Scientists have known for years that inflammation plays a role in the development of colorectal cancer, but this new information indicates that interactions between inflammation and subsequent changes in the gut microbiota create the conditions that result in colon tumors.

Known risk factors for developing colorectal cancer include consuming a diet rich in red meat, alcohol consumption, and chronic inflammation in the gastrointestinal tract (patients with inflammatory bowel diseases, such as ulcerative colitis, are at a greater risk of developing colorectal cancer, for instance).

The results were stark: mice given the microbiota of the tumor-bearing mice had more than two times as many colon tumors as the mice given a healthy microbiota. What's more, normal mice that were given antibiotics before and after inoculation had significantly fewer tumors than the mice that got no antibiotics, and tumors that were present in these antibiotic-treated mice were significantly smaller than tumors in untreated mice. This suggests that specific populations of microorganisms were essential for the formation of tumors...

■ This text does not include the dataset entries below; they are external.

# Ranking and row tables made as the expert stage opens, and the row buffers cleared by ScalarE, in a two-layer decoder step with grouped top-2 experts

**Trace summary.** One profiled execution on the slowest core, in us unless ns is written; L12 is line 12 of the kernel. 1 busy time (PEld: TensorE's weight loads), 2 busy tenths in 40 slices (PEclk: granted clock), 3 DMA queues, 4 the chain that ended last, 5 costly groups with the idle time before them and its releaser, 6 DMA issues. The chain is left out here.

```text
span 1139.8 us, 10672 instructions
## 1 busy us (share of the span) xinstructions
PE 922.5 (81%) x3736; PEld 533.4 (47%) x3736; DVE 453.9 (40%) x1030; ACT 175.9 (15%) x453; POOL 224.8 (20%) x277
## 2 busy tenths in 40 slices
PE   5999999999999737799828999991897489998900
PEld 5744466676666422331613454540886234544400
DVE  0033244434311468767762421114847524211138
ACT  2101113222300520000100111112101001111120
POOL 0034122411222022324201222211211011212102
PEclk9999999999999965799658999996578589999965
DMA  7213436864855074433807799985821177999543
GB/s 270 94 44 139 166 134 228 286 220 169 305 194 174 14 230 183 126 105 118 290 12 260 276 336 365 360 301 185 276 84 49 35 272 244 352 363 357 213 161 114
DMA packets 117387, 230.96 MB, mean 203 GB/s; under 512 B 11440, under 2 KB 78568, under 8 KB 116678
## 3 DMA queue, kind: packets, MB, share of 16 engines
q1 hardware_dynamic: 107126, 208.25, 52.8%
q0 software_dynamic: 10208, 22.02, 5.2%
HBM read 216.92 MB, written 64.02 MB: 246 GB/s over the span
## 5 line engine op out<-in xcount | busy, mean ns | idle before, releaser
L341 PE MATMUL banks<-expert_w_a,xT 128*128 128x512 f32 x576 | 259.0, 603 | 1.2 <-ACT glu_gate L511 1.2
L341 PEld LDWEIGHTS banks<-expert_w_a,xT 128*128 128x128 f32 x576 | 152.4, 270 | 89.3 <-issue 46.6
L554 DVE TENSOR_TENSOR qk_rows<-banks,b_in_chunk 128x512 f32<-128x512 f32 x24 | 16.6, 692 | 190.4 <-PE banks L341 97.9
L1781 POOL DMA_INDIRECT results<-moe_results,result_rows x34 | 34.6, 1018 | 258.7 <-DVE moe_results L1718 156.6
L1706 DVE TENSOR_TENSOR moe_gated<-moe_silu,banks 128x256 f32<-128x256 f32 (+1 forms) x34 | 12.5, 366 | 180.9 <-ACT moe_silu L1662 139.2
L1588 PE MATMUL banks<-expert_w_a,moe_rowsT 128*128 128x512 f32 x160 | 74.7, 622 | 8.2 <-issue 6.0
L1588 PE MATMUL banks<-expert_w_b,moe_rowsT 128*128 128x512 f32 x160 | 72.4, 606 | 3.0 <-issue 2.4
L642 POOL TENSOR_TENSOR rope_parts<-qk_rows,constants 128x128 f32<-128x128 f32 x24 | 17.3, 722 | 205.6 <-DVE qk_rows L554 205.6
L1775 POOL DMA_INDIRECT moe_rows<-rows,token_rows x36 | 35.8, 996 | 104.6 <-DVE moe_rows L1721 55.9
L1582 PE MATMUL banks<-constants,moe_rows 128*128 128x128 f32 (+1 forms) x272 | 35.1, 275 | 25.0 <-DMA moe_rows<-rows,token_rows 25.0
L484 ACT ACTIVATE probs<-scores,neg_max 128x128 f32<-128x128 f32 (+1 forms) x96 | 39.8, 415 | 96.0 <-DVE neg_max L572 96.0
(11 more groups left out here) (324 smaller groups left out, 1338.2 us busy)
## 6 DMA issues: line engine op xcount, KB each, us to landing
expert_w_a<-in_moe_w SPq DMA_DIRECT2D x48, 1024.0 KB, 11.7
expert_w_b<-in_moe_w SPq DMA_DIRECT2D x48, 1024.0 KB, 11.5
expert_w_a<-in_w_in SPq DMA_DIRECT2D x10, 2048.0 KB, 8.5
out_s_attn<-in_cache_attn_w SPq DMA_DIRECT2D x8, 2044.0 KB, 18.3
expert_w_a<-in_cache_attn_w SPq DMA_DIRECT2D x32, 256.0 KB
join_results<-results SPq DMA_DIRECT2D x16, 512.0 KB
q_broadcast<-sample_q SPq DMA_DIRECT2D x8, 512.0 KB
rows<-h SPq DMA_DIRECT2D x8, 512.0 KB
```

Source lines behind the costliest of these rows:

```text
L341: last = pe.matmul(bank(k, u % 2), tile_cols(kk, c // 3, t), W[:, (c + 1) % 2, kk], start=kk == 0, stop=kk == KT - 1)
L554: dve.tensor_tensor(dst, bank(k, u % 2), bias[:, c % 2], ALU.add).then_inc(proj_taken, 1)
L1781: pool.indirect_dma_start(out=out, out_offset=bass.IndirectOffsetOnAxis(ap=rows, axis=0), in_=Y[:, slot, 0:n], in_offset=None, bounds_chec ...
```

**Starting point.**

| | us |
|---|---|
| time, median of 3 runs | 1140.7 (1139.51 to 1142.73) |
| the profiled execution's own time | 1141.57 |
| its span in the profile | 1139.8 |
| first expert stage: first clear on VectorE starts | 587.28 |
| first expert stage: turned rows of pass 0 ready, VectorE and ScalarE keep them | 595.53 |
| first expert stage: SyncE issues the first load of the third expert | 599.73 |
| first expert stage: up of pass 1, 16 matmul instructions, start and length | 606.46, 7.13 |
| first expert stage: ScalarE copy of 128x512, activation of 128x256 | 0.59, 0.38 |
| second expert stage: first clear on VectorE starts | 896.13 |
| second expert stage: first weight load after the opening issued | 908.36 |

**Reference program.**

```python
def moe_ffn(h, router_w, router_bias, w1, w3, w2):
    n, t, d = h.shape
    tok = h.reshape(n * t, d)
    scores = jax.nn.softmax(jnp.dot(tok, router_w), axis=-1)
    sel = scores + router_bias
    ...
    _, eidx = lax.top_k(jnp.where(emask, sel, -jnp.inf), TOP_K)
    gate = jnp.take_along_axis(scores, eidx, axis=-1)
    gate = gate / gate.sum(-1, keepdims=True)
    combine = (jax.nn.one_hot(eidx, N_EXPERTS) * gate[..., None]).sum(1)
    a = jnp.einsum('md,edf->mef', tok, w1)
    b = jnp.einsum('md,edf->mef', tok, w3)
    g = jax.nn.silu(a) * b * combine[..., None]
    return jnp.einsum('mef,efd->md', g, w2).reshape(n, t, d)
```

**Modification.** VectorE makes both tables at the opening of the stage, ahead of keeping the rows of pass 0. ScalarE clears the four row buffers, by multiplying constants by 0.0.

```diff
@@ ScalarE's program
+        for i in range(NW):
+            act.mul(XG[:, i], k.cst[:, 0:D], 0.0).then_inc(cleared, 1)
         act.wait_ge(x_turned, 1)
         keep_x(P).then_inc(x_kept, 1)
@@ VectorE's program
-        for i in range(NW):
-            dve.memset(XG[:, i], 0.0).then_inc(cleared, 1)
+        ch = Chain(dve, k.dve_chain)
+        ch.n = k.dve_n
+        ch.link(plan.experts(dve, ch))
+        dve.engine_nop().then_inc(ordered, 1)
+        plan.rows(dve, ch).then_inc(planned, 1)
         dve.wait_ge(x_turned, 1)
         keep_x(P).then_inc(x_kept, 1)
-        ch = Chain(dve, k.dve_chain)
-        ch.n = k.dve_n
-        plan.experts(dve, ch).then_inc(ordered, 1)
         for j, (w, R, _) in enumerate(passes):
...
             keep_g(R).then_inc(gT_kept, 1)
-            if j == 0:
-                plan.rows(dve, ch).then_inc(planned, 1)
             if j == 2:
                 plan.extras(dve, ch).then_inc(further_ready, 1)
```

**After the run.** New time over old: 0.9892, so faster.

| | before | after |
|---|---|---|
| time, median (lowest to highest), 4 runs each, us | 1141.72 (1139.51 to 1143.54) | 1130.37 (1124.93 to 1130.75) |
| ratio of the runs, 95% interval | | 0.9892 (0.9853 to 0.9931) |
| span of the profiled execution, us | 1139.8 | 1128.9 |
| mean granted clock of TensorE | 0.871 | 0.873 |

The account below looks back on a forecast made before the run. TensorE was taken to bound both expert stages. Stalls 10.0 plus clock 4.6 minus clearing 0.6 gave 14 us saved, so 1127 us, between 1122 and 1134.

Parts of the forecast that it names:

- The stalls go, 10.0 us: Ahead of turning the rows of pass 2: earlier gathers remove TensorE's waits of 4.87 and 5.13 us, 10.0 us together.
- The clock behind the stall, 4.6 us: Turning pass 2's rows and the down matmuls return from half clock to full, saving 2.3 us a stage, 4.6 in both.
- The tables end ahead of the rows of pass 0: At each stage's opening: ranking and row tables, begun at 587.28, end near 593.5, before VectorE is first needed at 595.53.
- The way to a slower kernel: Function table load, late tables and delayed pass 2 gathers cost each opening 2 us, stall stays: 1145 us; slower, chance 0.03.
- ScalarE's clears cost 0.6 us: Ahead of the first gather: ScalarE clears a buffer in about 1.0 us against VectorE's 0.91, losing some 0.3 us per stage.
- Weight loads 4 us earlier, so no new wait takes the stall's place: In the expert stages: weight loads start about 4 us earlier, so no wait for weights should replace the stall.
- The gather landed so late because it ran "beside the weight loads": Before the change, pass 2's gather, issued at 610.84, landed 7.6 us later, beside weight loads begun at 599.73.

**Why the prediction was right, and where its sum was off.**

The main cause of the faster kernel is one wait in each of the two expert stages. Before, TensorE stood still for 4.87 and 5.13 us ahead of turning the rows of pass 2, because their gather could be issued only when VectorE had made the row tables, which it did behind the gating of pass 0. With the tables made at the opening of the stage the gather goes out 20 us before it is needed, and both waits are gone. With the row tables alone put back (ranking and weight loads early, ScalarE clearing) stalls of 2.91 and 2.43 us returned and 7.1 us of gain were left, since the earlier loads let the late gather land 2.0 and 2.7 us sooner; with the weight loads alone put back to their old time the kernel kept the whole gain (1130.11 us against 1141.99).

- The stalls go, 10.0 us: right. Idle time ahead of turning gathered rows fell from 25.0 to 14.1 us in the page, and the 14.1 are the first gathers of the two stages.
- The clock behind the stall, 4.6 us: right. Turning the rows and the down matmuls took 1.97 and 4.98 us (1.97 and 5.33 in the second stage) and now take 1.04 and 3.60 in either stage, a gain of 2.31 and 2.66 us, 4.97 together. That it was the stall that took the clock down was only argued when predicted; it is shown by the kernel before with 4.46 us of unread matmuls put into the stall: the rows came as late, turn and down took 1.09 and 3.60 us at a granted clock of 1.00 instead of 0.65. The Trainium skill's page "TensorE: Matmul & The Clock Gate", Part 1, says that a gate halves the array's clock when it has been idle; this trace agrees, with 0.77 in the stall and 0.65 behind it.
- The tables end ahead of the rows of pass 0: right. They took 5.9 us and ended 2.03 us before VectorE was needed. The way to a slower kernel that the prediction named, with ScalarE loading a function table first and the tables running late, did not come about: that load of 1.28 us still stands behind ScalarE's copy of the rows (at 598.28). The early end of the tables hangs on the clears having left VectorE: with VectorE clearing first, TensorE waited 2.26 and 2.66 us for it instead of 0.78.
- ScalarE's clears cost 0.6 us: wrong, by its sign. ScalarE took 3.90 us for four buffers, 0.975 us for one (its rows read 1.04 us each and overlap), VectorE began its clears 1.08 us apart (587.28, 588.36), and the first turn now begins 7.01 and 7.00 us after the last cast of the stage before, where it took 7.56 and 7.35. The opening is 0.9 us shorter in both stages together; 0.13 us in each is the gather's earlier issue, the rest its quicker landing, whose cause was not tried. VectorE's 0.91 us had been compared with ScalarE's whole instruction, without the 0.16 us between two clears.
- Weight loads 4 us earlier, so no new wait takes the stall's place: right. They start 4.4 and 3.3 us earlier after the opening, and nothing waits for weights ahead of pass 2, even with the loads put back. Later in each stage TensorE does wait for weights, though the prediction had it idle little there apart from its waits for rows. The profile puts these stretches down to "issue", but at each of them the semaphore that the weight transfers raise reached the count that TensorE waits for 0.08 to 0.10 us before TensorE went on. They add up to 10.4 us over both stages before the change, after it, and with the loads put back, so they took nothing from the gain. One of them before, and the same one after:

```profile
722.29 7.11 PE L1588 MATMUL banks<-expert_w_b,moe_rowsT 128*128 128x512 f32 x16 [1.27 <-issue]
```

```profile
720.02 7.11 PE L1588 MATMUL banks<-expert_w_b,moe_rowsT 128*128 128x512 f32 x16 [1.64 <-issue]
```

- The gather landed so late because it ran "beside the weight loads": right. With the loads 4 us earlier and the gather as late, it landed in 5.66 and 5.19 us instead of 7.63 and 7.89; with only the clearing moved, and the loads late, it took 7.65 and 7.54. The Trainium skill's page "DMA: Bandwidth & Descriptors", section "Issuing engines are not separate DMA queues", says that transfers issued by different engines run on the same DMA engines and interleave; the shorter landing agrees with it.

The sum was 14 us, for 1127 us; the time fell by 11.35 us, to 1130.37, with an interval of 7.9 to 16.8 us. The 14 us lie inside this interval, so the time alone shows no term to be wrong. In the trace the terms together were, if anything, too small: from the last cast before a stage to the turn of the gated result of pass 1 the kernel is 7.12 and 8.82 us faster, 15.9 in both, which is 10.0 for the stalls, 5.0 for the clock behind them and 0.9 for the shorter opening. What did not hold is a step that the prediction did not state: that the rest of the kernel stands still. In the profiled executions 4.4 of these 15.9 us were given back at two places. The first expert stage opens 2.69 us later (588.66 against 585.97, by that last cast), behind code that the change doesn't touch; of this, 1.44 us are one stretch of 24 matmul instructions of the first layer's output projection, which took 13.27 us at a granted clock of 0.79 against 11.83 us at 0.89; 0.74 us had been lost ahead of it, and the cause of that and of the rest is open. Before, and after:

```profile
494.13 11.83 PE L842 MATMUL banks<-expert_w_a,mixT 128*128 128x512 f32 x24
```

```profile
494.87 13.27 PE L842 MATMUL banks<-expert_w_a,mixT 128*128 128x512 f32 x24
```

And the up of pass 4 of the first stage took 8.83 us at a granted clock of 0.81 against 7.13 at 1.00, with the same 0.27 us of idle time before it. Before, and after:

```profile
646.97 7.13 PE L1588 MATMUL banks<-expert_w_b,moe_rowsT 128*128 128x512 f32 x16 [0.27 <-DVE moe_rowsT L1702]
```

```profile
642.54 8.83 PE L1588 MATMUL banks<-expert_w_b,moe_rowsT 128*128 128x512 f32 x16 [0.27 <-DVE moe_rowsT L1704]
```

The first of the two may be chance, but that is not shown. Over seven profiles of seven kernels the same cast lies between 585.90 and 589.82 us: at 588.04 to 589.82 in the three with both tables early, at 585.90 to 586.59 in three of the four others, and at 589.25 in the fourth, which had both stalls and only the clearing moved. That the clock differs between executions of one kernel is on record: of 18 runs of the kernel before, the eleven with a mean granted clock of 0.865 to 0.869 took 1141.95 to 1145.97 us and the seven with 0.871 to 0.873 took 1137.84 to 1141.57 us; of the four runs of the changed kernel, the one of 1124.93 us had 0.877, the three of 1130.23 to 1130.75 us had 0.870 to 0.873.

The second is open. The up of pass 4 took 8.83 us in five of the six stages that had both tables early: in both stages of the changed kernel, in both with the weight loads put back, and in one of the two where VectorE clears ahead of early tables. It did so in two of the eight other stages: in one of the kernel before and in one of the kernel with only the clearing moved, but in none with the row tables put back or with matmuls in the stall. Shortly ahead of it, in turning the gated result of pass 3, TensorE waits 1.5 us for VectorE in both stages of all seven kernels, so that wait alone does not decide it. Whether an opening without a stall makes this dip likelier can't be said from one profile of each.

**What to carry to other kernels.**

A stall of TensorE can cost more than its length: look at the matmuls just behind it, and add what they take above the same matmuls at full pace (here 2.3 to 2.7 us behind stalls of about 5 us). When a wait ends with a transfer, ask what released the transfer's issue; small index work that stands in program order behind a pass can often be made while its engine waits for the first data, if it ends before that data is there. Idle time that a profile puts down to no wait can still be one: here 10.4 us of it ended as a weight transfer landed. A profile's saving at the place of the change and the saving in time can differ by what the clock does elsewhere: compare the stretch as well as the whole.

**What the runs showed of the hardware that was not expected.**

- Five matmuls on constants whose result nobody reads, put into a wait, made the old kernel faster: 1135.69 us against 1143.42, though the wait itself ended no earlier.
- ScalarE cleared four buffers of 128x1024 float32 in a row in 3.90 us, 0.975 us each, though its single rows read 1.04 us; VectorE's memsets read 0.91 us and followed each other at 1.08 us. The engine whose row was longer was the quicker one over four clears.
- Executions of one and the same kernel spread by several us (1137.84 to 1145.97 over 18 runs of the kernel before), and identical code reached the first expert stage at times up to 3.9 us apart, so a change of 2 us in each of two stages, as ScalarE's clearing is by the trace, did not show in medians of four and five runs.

Looking at the microorganisms, they found that tumor-bearing mice harbored greater numbers of bacteria within the Bacteroides, Odoribacter, and Akkermansia genera, and decreased numbers of bacteria affiliated with members of the Prevotellaceae and Porphyromonadaceae families. Three weeks after they were inoculated with the communities from the tumor-bearing mice, the germ-free mice had a gut microbiome that was very similar to the tumor-bearing mice, and they had a greater abundance of the same bacterial groups associated with tumor-formation.